More Responses When You Have Nothing Else To Say

I came across this humorous post on Facebook (or Twitter, I can’t recall), and the universality of having nothing to say when you’re expected to respond to some longwinded boor who has cornered you at a party or some other social gathering is something most people find relatable (except for the longwinded boors who love to hold people hostage with their endless ramblings). This list of useful but empty responses got me to thinking about other vacuous statements than can be said when one finds themselves trapped in one of these sticky situations.

“And with that, I have now officially heard it all.”

“The exact same thing happened to me but in a completely different way.”

“If only there was a reset button for such situations.”

“Hard to believe, and yet it makes perfect sense.”

“Obviously a victim of circumstance.” (optional: pronounce it soicumstance like Curly from The Three Stooges)
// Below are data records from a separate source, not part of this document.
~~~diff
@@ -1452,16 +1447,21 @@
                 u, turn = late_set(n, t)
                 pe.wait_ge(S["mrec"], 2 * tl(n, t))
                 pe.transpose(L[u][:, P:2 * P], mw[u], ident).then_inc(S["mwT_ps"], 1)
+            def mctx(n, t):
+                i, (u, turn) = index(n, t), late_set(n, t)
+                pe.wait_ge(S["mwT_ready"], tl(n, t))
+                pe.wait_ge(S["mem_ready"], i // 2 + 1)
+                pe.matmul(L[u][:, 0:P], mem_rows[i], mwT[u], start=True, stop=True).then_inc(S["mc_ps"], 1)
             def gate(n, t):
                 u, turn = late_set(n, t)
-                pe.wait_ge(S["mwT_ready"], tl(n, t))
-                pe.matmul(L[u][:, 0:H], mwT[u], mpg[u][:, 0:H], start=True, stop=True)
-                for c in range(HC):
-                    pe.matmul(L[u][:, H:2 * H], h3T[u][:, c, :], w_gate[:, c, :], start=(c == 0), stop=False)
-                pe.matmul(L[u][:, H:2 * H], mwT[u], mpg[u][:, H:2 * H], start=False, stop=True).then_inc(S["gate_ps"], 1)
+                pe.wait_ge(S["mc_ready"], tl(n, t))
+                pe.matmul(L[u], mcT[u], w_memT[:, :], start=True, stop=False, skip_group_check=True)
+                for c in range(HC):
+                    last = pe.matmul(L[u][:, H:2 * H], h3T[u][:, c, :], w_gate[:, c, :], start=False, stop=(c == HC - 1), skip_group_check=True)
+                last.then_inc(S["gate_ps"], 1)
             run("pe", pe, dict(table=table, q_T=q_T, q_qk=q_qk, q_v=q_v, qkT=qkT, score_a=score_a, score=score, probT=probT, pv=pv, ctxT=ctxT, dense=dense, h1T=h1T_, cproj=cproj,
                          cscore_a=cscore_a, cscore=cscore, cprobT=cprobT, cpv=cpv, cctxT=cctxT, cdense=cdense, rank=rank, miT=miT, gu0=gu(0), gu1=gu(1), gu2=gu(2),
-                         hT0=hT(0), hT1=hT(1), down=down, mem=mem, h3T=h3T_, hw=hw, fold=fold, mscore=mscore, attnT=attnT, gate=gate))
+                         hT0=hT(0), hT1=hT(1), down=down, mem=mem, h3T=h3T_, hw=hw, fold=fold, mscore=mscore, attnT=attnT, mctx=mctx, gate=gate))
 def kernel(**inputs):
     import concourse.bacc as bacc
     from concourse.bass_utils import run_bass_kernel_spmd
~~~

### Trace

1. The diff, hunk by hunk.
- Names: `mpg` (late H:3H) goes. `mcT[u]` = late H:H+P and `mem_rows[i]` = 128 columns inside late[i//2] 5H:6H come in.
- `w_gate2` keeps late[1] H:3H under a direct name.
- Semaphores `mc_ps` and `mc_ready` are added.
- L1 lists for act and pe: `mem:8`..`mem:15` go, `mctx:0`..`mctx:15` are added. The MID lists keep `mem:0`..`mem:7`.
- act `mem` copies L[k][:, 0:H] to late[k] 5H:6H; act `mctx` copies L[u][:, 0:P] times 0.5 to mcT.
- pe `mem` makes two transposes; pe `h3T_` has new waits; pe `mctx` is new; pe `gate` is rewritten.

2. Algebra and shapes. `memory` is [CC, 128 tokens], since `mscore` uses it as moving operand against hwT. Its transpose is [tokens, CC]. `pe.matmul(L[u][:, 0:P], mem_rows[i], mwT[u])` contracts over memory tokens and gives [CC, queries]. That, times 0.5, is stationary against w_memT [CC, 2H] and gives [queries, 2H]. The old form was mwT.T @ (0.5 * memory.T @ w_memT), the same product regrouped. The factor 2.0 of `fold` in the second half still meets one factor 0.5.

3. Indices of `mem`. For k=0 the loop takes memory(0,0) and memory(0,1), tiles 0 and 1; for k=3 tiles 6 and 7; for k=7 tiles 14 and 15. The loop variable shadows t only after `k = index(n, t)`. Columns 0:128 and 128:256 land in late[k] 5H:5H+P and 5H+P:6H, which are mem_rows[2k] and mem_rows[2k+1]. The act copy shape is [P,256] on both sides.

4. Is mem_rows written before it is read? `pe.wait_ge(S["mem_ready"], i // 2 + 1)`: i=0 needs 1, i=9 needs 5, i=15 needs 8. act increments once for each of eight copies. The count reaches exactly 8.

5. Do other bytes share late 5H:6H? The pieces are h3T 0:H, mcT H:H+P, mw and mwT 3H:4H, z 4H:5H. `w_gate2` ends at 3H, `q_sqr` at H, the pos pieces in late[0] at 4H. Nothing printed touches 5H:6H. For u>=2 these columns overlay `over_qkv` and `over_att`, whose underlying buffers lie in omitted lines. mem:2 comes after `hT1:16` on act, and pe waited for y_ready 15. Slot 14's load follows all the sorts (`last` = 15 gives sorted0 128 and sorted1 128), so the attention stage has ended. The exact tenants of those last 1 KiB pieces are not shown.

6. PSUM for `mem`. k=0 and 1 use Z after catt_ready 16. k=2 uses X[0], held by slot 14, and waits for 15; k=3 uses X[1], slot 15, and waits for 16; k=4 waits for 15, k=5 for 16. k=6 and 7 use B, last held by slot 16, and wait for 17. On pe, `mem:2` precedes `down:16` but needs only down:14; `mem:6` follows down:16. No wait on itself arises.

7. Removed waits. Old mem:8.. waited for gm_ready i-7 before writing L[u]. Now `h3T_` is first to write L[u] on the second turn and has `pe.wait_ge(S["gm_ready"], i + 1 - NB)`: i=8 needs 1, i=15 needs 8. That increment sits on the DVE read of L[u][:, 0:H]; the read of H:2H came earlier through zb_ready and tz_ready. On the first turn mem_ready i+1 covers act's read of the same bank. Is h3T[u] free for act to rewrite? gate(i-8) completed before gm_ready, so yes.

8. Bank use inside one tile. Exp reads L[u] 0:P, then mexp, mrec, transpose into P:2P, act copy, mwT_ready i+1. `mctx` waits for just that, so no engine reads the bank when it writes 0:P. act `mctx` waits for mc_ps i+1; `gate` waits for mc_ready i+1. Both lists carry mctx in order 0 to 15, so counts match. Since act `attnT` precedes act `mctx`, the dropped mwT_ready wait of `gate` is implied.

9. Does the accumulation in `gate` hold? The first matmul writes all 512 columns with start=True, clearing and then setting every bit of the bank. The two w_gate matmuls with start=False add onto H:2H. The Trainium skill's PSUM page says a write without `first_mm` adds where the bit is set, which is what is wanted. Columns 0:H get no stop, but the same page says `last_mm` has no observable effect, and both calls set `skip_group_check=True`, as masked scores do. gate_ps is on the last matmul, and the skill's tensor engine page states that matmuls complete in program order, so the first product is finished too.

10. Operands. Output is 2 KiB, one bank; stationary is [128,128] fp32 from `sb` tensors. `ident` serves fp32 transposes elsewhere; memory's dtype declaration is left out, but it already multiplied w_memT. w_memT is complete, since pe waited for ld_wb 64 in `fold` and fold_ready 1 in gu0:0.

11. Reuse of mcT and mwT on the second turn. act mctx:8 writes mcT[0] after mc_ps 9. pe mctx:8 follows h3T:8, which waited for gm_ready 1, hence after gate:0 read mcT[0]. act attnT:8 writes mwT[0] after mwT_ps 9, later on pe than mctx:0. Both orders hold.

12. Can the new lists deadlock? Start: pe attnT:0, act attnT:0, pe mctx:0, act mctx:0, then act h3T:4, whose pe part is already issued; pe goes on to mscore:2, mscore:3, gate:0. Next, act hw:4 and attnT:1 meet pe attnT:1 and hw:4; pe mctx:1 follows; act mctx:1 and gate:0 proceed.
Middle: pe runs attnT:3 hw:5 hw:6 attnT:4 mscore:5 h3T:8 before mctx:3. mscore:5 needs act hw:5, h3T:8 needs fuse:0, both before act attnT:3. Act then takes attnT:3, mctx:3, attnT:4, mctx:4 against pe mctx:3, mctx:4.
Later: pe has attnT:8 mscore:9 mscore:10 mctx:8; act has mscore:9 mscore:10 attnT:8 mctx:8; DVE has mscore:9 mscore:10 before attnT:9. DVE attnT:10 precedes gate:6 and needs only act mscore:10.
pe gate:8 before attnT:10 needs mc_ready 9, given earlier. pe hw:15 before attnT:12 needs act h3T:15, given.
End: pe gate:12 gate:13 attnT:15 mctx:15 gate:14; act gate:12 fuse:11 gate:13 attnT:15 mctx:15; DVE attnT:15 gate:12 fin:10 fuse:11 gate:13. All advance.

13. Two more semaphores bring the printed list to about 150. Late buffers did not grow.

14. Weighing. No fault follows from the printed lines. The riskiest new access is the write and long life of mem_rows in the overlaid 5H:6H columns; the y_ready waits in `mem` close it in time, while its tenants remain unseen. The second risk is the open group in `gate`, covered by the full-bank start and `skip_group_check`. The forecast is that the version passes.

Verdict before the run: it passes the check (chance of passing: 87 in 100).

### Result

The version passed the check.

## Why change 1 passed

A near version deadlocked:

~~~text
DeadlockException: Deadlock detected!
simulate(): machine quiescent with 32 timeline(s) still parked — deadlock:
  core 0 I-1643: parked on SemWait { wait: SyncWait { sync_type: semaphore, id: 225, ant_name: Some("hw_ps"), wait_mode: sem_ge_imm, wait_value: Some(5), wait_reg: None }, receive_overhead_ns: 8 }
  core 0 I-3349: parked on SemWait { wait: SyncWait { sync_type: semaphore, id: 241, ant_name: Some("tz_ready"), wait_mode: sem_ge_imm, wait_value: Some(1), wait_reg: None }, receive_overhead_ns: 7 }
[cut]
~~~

“Your tax dollars at work. Am I right?”

“Oh my god, that is so random!”

“Could be worse…a lot worse.”

“And that’s why it’s always a good idea to spend extra money for the extended warranty.”

“I have an uncle locked up in Bellevue who suffered through a similar ordeal.”

“It’s going to take a team of lawyers to get through that mess.”

“Half a loaf is better than no loaf…but still not as good as the whole loaf.”

“I bet if you pitched that same story to a big time Hollywood producer as a possible movie idea he’d laugh you right out of his office.”

“As the good book says, shit happens.”

That’s all for now, but I’ll add more vapid and stilted responses as I think of them, or them spoken by people desperately trying to get out of a one sided conversation.